Neelie Kroes : « Il faut faire progresser la distribution de l’audiovisuel dans l’Union européenne »

A six mois de l’échéance du 25 mai 2011, date à laquelle le Paquet télécom doit être transposé, la commissaire européenne en charge de l’Agenda numérique explique à Edition Multimédi@ ce qu’elle attend des Etats membres en faveur
des réseaux ouverts et des contenus accessibles.

Propos recueillis par Charles de Laubier

Edition Multimédi@ : Est-ce que l’Europe sera prête à temps pour mettre en oeuvre les nouvelles directives du Paquet télécom pour enfin prendre en compte la convergence ? Neelie Kroes (photo) : L’interaction des secteurs audiovisuels
et des télécommunications est un sujet qui occupe la Commission européenne depuis longtemps, mais les défis évoluent rapidement. C’est pour cette raison que le Paquet télécom a
été réformé en 2009, pour prendre en compte cette convergence et différencier les objectifs en matière de réglementation des contenus de ceux de la réglementation des réseaux. D’une part, nous cherchons à faciliter la libre circulation des contenus à l’intérieur de l’Union européenne et, de l’autre, à ouvrir les réseaux, encourager la concurrence pour améliorer le fonctionnement du marché intérieur. Nous tenons à ce que tous les acteurs aient accès aux réseaux et que l’accent soit mis sur le principe de neutralité technologique. Dans cette optique, les nouvelles règles d’accès permettent aux fournisseurs de contenus de diffusion de profiter des équipements des opérateurs de réseaux. Quant aux dispositions sur l’accès conditionnel (1), elles réitèrent l’importance des objectifs d’interopérabilité et de libéralisation, mais aussi de protection du consommateur. Ces mesures doivent être transposées à temps. Une transposition en ordre dispersé fragmenterait le marché intérieur et causerait des dommages énormes.

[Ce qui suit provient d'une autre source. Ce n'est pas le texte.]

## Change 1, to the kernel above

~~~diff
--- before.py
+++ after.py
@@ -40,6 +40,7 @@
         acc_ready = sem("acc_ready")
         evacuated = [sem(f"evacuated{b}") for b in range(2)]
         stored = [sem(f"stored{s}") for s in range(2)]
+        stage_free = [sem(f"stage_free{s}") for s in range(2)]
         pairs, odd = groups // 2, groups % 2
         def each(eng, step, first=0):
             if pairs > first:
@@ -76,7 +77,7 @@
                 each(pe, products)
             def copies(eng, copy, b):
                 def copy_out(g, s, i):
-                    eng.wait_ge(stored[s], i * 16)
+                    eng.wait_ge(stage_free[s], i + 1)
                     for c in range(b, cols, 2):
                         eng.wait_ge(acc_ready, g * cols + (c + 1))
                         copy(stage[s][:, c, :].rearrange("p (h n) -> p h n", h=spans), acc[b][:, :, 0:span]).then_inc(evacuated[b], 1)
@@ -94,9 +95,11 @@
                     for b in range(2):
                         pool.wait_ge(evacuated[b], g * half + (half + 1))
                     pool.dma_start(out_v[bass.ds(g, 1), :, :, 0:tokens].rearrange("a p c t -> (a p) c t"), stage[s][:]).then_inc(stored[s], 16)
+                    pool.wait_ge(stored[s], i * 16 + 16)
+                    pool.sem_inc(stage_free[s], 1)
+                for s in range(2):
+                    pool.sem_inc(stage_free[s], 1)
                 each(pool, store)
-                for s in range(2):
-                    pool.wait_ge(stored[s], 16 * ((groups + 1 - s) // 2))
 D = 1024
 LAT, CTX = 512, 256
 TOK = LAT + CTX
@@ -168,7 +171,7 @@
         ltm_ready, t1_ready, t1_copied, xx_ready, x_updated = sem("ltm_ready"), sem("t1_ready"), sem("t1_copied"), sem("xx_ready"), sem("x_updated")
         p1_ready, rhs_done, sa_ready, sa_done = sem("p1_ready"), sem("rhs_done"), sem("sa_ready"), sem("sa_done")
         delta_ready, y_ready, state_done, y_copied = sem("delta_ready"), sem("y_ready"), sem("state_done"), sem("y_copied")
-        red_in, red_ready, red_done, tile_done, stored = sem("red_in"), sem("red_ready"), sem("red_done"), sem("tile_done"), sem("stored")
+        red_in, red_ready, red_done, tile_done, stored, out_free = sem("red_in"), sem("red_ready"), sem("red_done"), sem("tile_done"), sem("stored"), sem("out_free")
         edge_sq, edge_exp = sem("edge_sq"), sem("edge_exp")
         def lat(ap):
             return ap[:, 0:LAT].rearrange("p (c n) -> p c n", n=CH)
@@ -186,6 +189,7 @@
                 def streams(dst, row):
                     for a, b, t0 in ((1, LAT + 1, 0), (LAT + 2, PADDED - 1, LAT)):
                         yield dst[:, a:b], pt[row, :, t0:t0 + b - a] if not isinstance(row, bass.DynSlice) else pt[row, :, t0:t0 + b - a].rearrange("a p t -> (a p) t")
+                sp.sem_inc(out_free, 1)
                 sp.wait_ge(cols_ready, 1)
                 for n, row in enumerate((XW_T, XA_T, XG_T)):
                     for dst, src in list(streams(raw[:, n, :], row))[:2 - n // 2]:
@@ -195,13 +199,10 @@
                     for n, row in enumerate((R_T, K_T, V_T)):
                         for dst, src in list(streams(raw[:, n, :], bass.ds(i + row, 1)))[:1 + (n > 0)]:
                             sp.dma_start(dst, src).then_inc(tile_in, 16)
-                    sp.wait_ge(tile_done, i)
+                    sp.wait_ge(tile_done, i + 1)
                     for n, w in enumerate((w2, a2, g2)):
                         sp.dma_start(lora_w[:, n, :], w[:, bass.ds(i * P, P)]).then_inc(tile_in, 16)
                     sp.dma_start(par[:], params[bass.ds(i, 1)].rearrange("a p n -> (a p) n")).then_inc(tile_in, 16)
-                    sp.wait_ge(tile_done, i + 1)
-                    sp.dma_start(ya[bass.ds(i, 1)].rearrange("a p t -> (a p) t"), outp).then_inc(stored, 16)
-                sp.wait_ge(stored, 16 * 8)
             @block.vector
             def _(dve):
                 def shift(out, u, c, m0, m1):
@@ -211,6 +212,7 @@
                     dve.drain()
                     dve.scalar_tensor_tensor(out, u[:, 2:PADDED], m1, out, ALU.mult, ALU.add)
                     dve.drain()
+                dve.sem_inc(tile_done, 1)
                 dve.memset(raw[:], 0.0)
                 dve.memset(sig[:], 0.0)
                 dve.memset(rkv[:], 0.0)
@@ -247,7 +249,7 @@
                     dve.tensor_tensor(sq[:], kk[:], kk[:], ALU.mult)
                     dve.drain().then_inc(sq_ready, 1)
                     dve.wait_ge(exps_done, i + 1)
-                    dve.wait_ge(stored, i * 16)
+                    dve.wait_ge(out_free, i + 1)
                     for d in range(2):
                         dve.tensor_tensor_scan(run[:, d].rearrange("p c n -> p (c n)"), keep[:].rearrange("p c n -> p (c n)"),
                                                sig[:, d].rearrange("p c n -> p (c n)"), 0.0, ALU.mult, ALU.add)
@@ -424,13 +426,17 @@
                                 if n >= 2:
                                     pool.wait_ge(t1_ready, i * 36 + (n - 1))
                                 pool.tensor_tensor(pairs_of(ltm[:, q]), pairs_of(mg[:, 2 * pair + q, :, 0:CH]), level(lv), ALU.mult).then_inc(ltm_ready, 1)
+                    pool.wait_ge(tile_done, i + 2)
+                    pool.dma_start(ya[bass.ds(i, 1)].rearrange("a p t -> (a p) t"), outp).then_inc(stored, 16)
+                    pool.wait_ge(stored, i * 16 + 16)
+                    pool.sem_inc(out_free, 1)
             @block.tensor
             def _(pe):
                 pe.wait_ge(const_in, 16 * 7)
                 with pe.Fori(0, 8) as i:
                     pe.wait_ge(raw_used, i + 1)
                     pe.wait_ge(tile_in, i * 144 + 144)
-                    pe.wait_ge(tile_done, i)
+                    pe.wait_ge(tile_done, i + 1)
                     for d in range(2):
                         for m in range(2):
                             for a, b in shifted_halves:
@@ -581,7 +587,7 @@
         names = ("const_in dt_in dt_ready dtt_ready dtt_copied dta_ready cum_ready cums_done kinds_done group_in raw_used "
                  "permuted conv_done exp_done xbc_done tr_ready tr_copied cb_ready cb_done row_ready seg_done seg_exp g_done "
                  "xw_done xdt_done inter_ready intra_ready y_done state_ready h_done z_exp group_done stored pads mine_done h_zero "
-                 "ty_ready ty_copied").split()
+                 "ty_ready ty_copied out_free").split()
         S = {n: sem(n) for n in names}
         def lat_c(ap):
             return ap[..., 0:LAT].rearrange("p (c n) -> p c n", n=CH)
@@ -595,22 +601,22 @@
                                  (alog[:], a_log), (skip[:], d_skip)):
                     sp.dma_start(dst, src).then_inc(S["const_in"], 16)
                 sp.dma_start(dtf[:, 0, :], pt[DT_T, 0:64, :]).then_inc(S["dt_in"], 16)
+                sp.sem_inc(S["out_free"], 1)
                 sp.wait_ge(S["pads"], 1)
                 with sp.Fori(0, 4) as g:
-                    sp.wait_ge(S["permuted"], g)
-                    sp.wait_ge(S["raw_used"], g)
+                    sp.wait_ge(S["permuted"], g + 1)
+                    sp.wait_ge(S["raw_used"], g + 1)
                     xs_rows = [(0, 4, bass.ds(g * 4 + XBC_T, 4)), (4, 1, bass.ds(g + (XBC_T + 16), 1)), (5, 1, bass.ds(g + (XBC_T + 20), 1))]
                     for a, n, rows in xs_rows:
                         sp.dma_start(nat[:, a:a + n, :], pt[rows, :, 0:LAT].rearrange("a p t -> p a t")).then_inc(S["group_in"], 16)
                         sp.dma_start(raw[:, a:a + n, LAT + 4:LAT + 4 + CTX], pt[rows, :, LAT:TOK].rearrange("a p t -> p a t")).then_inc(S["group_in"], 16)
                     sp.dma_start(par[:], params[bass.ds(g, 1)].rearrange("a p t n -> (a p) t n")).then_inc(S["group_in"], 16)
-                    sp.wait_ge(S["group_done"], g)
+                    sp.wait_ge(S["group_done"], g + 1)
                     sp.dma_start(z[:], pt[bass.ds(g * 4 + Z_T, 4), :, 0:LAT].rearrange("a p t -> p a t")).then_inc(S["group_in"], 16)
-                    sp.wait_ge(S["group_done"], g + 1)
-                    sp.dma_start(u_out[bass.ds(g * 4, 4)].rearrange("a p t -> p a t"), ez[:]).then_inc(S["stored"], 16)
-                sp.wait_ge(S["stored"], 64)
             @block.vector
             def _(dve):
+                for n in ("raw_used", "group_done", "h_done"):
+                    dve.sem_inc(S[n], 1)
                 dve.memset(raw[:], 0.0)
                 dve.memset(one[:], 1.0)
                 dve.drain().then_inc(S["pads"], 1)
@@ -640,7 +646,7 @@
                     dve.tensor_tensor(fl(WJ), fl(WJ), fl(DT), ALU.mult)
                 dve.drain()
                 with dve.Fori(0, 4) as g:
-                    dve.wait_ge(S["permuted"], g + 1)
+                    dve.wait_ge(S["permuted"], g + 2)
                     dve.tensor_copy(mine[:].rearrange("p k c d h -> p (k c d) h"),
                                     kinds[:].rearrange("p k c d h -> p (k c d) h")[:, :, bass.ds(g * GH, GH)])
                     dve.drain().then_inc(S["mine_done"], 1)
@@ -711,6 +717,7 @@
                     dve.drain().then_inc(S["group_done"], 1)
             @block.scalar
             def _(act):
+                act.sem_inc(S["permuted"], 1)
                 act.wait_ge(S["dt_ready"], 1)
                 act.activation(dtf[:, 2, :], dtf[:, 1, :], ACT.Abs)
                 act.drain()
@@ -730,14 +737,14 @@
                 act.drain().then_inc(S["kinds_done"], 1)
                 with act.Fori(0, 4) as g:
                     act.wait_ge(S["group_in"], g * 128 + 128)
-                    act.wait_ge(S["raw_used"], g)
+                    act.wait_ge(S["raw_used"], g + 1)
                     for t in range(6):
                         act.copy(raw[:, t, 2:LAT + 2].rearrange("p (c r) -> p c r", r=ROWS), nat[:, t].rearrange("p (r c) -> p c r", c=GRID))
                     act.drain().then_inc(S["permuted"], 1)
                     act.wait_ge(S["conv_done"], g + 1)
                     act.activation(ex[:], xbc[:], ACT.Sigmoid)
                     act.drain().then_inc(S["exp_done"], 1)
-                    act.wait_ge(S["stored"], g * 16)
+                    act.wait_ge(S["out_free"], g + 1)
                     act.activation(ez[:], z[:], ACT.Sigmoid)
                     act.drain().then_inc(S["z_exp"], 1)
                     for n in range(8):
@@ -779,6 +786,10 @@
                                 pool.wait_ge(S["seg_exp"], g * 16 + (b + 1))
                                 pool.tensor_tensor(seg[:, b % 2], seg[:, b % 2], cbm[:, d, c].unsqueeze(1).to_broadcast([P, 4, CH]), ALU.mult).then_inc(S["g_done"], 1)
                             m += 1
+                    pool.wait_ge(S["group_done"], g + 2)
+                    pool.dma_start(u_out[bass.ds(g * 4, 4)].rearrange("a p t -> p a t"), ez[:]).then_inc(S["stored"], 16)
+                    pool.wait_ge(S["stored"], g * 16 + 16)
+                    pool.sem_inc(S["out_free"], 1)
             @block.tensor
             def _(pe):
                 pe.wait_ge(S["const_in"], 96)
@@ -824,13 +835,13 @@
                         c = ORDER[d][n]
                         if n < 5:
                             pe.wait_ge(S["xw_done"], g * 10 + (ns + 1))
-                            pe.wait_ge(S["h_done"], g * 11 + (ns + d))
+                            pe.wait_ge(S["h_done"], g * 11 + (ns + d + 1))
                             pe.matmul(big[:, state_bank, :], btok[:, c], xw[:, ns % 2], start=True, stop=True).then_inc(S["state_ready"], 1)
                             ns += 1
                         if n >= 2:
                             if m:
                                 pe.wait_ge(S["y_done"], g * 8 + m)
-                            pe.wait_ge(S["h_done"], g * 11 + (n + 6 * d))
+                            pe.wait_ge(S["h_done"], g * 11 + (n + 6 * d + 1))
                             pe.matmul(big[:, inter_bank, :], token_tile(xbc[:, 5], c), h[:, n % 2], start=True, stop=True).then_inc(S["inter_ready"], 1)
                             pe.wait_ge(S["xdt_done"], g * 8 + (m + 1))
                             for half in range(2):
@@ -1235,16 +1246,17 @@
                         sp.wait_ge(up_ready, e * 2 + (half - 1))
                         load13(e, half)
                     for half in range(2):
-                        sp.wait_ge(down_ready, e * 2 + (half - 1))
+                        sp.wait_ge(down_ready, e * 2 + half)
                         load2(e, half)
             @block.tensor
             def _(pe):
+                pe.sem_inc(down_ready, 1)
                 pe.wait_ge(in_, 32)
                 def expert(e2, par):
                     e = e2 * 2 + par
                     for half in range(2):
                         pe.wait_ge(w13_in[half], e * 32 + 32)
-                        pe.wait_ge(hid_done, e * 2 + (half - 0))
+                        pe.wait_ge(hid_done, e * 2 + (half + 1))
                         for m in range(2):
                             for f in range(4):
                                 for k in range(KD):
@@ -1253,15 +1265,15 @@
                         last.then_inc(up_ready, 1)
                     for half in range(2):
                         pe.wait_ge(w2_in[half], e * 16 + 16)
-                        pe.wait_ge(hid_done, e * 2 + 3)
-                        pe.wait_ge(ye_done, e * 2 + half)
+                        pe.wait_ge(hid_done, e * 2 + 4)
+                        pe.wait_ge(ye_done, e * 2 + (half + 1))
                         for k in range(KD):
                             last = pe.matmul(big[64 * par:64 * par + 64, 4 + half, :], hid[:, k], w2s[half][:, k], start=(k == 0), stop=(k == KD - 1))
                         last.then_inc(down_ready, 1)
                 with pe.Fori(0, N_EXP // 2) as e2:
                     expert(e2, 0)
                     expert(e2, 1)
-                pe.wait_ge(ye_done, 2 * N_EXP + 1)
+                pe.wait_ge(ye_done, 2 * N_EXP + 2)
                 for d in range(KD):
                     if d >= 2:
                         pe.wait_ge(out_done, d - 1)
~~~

EM@ : Quand émettrez-vous des lignes directrices sur les normes de qualité minimale pour préserver la neutralité du Net ?
N. K. :
Parmi les nouvelles dispositions du Paquet télécom, les régulateurs nationaux
ont pour mission de veiller à ce que la qualité des services ne se détériore pas. C’est un objectif en creux qui me semble important. Du reste, la question est complexe et c’est pour cette raison que la Commission a récemment mené une consultation publique sur
la neutralité du Net où est notamment abordée la question de la qualité minimale. Les réponses à cette consultation sont en cours d’analyse et nous devrions présenter les conclusions au Parlement européen et au Conseil de l’Union au début de 2011.

EM@ : Avec le rapport Gallo, les eurodéputés appellent la Commission européenne à légiférer contre le piratage en ligne. Souhaitez-vous la généralisation de l’Hadopi?
N. K. :
Le piratage en ligne reste un problème majeur. Dans une certaine mesure, le piratage est signe que la demande existe pour des contenus créatifs. Les politiques,
tout comme les acteurs économiques, ne doivent pas ignorer ce signal d’alarme. Toutes les mesures contre le piratage et concernant l’accès à Internet doivent être appropriées, proportionnées et nécessaires dans une société démocratique. En particulier, elles doivent respecter la présomption d’innocence et le droit à la vie privée. La communication de la Commission sur la stratégie numérique pour l’Europe prévoit un éventail d’initiatives dans ce domaine, et je travaille en ce sens de façon étroite avec mon collègue Michel Barnier (2). Faciliter l’offre légale est aussi un moyen de combattre le piratage, tout en répondant à la demande sous-jacente pour des contenus en ligne. La Commission européenne rendra compte d’ici à 2012 – sur la base du réexamen
de la directive sur le respect des droits de propriété intellectuelle et après un dialogue approfondi avec les acteurs concernés – de la nécessité de mesures supplémentaires pour renforcer la protection contre les violations constantes des droits de propriété intellectuelle dans l’environnement en ligne.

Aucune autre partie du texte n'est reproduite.